Reunification of Germany
 REMEMBER:
o Since the end of World War II Germany was divided into a democratic
West Germany and a communist East Germany.
o The Berlin Wall was built in 1961 by Stalin to keep out any western
influence.
 As the Soviet Union began crumbling in the 1980s, East Germans wanted
freedom and the Soviet Union was unable to help German leaders contain it.
 The communist government was forced out of power by waves of protests.
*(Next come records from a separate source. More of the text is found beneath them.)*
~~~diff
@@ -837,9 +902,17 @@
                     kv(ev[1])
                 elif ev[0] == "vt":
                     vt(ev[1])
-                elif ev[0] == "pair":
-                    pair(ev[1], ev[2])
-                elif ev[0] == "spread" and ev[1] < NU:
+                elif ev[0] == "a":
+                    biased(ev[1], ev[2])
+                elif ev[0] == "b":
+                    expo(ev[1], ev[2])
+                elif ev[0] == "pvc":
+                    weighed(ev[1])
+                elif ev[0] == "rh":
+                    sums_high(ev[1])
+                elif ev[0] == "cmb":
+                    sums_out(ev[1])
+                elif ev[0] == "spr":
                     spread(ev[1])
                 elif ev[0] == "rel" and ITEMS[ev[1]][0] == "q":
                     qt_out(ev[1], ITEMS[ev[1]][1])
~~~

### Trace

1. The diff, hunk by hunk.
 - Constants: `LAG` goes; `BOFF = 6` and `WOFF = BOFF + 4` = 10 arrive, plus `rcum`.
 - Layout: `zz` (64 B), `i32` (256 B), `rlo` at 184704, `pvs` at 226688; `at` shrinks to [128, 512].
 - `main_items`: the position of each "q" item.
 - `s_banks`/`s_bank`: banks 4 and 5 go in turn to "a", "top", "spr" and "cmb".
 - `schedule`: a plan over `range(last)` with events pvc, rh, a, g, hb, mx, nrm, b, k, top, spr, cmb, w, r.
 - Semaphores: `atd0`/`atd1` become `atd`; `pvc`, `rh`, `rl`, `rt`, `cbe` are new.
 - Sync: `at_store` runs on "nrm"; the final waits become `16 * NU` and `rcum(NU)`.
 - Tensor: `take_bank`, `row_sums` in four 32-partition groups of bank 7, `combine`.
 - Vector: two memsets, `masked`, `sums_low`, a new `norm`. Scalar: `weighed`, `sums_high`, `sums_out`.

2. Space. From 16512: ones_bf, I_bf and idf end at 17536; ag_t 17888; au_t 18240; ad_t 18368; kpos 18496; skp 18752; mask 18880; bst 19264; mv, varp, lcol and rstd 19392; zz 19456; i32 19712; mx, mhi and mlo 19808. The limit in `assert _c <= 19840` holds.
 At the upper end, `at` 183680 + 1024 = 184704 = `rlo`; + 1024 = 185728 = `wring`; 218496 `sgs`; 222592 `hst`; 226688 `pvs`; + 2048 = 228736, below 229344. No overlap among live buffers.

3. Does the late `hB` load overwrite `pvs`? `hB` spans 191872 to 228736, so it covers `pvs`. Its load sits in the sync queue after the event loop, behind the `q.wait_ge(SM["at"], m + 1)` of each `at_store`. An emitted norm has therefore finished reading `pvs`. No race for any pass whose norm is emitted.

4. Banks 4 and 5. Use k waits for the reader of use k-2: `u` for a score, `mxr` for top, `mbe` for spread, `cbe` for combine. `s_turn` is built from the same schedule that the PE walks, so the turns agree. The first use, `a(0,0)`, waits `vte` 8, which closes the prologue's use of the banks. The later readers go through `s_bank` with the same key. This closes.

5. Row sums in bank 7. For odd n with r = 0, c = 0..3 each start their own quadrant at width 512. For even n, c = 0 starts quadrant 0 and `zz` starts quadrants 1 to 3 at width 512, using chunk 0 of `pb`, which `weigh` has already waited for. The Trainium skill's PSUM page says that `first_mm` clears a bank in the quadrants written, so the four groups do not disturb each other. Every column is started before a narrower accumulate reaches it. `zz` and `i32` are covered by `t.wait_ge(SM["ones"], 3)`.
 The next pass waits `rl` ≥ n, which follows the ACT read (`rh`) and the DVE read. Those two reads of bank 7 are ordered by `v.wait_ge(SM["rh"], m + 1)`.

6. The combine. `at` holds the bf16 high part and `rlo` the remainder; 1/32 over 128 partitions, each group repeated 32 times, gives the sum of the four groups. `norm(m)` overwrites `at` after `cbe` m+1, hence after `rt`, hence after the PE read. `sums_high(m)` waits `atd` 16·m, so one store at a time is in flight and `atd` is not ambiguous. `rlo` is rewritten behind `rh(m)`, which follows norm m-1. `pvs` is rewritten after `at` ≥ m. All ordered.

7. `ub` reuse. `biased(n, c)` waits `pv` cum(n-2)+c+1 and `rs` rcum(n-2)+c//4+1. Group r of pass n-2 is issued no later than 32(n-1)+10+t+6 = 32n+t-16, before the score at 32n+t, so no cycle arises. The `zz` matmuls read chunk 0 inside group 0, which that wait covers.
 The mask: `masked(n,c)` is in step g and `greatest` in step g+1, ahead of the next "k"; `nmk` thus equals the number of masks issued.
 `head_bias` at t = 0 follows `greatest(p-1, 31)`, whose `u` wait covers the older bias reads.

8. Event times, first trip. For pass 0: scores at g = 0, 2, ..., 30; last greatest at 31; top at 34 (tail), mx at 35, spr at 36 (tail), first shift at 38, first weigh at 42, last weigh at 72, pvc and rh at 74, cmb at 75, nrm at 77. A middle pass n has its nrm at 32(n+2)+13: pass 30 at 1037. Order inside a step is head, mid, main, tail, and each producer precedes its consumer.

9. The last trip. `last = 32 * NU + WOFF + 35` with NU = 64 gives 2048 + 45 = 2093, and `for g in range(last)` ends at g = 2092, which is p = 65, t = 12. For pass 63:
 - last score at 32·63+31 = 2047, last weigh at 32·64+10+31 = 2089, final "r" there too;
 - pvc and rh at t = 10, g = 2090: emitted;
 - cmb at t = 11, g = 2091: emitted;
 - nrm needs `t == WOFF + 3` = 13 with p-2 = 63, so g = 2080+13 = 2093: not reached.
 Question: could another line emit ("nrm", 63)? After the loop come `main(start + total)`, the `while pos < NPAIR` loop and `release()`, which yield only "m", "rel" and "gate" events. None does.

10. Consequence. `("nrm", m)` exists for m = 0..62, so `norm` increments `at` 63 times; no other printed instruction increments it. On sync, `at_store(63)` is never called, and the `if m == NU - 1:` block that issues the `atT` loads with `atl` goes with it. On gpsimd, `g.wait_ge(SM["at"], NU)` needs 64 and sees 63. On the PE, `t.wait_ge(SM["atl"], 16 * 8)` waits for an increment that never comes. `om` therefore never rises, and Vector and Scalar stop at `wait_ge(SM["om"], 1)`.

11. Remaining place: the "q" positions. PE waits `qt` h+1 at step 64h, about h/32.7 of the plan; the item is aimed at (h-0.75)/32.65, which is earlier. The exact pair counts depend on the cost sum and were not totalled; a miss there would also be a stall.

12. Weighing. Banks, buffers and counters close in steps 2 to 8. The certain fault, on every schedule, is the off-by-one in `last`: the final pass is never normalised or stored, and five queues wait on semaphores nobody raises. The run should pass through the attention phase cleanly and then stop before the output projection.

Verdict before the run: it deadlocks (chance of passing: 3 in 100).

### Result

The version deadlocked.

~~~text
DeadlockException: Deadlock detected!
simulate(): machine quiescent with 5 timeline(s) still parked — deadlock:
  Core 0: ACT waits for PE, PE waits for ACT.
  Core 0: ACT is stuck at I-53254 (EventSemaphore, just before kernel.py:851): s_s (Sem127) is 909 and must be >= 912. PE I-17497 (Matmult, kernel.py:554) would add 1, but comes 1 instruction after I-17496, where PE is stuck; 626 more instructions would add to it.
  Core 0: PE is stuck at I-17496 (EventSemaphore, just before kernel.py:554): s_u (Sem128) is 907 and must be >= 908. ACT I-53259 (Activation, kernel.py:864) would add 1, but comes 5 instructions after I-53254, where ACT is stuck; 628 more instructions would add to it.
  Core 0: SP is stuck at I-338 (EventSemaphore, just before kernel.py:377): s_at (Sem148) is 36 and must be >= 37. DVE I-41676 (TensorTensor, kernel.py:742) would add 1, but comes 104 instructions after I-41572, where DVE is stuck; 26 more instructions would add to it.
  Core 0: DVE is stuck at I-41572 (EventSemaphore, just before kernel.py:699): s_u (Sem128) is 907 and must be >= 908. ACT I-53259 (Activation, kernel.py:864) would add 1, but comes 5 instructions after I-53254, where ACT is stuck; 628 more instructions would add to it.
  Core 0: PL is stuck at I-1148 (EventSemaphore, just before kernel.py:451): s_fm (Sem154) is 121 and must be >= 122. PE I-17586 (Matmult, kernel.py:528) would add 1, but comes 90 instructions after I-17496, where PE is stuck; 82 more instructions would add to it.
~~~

 In 1989, the Berlin Wall was torn down and East and West Germany were
reunited.
 Although Germans wanted to be reunified and all democratic, but there
were problems in creating a market economy –
o West Germans had to pay higher taxes to rebuild impoverished East
Germany.
o Unemployment rose in East Germany as they tried to transition to a
market economy.
o There was much social unrest and some right-wing groups tried to
bring back Nazi ideologies.
o The extremists attacked foreigners.